Related Work & Insights¶
| Direction | Representative Works | Relationship to This Paper |
|---|---|---|
| Pretrained feature-based AD | PaDiM, PatchCore, CFLOW, UniAD | Used as downstream validation methods that directly benefit from the pretrained feature replacement |
| Feature adaptation/fine-tuning | PANDA, MeanShift, FYD, GaussianFineTune | Fine-tuned networks are dataset-specific and lack generalizability; pretrained features in this work are more universal |
| Residual features | ResAD | The residual feature concept is borrowed, but the motivation and goal differ (pretraining vs. downstream detection) |
| Contrastive learning | SimCLR, MoCo, InfoNCE | Standard contrastive learning is adapted with AD-specific modifications (center shift + label-aware negatives) |
| OCC learning | DeepSVDD, FCDD | The norm loss draws on hypersphere constraint ideas, augmented with a contrastive anomaly-repulsion mechanism |
Rating¶
- Novelty: ⭐⭐⭐⭐ — First to define and systematically address anomaly representation pretraining; the angle+norm dual-dimensional contrastive design is theoretically grounded.
- Experimental Thoroughness: ⭐⭐⭐⭐⭐ — Comprehensive validation across 5 backbones × 5 methods × 5 datasets; ablation studies cover all key components; additional analyses on sample efficiency and noise robustness.
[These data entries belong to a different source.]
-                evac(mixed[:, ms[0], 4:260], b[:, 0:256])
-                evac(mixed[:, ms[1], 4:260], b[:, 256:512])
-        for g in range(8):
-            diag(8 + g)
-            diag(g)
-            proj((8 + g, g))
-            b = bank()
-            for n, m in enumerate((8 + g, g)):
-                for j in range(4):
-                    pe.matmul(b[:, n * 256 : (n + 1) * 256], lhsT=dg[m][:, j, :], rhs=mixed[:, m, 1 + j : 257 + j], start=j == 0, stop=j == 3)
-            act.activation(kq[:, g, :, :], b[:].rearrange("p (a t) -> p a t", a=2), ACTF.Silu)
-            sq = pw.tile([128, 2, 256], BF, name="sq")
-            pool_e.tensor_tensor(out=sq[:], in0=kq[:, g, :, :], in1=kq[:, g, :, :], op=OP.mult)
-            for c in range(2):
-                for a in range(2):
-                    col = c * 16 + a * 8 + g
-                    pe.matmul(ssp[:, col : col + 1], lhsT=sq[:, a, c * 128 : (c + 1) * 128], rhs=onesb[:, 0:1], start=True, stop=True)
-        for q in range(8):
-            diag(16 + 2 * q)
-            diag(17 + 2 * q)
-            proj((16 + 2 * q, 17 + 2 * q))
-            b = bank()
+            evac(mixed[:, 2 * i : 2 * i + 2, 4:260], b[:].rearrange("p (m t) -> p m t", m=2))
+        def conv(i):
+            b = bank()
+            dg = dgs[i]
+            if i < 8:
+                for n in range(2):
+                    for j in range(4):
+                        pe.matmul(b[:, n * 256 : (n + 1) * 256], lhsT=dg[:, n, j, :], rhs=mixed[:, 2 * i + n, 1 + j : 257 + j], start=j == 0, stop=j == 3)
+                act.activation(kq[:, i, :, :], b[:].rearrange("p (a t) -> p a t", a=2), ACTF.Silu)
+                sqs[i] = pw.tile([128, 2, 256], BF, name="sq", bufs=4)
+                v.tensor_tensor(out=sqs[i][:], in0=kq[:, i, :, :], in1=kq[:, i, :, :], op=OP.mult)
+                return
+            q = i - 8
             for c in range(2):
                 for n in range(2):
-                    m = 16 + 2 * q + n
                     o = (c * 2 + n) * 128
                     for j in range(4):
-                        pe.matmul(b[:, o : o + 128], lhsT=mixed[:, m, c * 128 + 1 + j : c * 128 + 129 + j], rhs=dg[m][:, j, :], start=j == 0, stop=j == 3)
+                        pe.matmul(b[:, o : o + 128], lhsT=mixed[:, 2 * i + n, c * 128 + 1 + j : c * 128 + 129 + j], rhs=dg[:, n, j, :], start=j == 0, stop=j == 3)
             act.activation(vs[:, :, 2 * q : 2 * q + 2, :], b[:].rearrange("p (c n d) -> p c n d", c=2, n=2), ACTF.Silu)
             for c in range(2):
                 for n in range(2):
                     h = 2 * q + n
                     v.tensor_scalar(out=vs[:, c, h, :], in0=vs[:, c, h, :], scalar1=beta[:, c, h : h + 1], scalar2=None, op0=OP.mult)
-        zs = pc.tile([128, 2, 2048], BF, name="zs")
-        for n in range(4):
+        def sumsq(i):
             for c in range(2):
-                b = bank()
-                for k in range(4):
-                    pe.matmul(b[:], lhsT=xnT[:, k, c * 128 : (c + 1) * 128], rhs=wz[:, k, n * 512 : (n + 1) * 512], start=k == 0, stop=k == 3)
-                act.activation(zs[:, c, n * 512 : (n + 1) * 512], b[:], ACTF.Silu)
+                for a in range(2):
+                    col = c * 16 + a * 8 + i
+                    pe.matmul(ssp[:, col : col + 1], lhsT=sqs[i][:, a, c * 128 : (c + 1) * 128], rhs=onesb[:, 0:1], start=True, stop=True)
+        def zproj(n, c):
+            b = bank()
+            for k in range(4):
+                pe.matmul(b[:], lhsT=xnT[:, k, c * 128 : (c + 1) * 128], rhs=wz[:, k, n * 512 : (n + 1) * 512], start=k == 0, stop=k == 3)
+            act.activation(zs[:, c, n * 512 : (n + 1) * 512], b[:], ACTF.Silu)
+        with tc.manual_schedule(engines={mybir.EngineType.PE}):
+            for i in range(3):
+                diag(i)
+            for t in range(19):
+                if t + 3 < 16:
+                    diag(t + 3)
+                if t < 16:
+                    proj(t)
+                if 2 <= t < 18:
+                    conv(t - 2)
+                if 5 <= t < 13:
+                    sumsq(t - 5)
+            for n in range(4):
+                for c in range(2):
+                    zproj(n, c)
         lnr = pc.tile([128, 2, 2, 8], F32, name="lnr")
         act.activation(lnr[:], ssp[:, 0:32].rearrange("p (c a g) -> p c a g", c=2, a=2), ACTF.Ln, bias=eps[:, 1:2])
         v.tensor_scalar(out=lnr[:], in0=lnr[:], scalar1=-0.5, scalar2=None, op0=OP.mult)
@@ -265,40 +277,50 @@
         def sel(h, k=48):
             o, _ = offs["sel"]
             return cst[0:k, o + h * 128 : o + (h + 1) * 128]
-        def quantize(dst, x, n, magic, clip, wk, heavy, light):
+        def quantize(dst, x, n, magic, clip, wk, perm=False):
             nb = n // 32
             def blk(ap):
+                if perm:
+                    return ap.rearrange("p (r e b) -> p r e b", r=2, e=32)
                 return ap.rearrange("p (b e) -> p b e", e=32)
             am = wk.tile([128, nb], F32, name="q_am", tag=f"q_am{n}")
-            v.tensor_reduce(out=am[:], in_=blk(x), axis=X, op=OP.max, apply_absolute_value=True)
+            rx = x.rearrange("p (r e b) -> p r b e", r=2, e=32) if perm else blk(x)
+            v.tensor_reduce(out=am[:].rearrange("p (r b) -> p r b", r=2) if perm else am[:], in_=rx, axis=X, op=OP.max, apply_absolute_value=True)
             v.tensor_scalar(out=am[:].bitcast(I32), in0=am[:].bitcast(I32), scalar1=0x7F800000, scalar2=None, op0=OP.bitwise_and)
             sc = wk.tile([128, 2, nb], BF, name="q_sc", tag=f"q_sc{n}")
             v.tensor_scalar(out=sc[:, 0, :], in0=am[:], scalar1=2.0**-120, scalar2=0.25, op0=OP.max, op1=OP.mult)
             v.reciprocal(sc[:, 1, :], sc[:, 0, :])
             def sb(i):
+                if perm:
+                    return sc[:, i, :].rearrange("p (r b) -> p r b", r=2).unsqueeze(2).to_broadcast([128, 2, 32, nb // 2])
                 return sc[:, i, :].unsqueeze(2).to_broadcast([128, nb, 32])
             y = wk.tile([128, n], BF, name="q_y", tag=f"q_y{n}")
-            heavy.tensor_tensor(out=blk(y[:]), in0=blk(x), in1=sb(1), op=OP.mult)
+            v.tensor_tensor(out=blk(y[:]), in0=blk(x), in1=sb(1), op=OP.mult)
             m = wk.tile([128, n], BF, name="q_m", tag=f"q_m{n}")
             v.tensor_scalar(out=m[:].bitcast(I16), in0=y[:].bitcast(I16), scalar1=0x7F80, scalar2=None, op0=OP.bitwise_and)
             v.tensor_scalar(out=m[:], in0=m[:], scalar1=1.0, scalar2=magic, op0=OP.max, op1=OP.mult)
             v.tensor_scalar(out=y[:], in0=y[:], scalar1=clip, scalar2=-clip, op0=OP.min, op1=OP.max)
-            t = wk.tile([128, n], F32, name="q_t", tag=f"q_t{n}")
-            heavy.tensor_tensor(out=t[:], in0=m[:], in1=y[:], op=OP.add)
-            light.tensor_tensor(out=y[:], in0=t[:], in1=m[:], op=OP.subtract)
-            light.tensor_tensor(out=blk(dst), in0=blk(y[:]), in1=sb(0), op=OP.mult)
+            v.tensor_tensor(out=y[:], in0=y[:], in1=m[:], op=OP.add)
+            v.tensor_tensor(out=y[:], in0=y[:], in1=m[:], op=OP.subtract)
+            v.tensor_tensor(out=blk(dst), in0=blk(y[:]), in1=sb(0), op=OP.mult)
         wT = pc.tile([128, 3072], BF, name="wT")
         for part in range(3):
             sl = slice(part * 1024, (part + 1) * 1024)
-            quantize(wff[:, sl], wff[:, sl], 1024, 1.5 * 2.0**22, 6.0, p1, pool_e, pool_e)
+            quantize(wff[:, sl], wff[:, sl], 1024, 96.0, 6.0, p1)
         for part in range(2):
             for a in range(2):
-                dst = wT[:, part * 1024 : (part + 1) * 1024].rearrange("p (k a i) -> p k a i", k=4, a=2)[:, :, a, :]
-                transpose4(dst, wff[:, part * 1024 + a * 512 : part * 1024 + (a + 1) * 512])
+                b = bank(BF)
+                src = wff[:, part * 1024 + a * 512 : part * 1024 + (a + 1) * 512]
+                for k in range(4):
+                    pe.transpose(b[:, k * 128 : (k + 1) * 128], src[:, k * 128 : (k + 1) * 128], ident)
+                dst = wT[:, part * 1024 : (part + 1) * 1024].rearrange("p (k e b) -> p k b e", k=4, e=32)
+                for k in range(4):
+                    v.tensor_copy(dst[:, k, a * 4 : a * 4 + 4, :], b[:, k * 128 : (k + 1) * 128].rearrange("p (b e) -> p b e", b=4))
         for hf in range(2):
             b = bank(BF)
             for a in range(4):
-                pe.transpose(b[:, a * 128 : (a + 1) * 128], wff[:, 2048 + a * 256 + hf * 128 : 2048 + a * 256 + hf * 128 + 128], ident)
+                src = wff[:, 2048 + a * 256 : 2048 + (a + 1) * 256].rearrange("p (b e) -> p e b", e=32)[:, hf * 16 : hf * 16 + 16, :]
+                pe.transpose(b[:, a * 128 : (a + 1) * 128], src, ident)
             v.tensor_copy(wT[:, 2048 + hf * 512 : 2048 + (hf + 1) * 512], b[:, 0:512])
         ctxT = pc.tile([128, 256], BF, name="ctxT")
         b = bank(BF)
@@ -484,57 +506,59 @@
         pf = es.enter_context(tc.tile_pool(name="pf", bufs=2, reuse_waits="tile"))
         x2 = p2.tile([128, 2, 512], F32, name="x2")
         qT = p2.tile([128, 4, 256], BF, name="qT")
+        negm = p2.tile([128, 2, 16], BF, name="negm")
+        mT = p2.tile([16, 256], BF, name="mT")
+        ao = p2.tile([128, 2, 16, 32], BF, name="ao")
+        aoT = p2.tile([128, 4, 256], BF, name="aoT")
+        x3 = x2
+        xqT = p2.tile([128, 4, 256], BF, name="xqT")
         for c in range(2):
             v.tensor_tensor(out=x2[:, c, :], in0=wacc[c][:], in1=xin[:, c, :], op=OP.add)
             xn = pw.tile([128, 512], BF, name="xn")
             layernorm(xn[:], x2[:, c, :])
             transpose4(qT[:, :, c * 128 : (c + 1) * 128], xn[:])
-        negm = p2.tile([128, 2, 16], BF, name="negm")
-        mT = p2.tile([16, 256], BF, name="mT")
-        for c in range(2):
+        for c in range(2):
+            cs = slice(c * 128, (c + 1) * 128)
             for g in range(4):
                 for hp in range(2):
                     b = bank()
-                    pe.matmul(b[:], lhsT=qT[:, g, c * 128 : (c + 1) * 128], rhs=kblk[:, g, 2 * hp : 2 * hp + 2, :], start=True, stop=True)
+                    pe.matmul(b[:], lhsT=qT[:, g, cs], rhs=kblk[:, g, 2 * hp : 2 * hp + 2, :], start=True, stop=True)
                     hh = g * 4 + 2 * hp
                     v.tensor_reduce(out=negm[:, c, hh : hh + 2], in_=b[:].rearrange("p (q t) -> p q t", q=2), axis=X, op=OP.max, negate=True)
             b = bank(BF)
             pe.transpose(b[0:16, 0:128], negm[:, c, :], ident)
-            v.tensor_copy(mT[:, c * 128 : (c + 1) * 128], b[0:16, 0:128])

- Writing Quality: ⭐⭐⭐⭐ — Clear motivation, rigorous mathematical derivation, and gradient analysis enhancing interpretability of the loss functions.
- Value: ⭐⭐⭐⭐⭐ — Provides plug-and-play pretrained features with direct applicability across the AD community; the FeatureNorm baseline reveals the untapped potential of learned anomaly representations.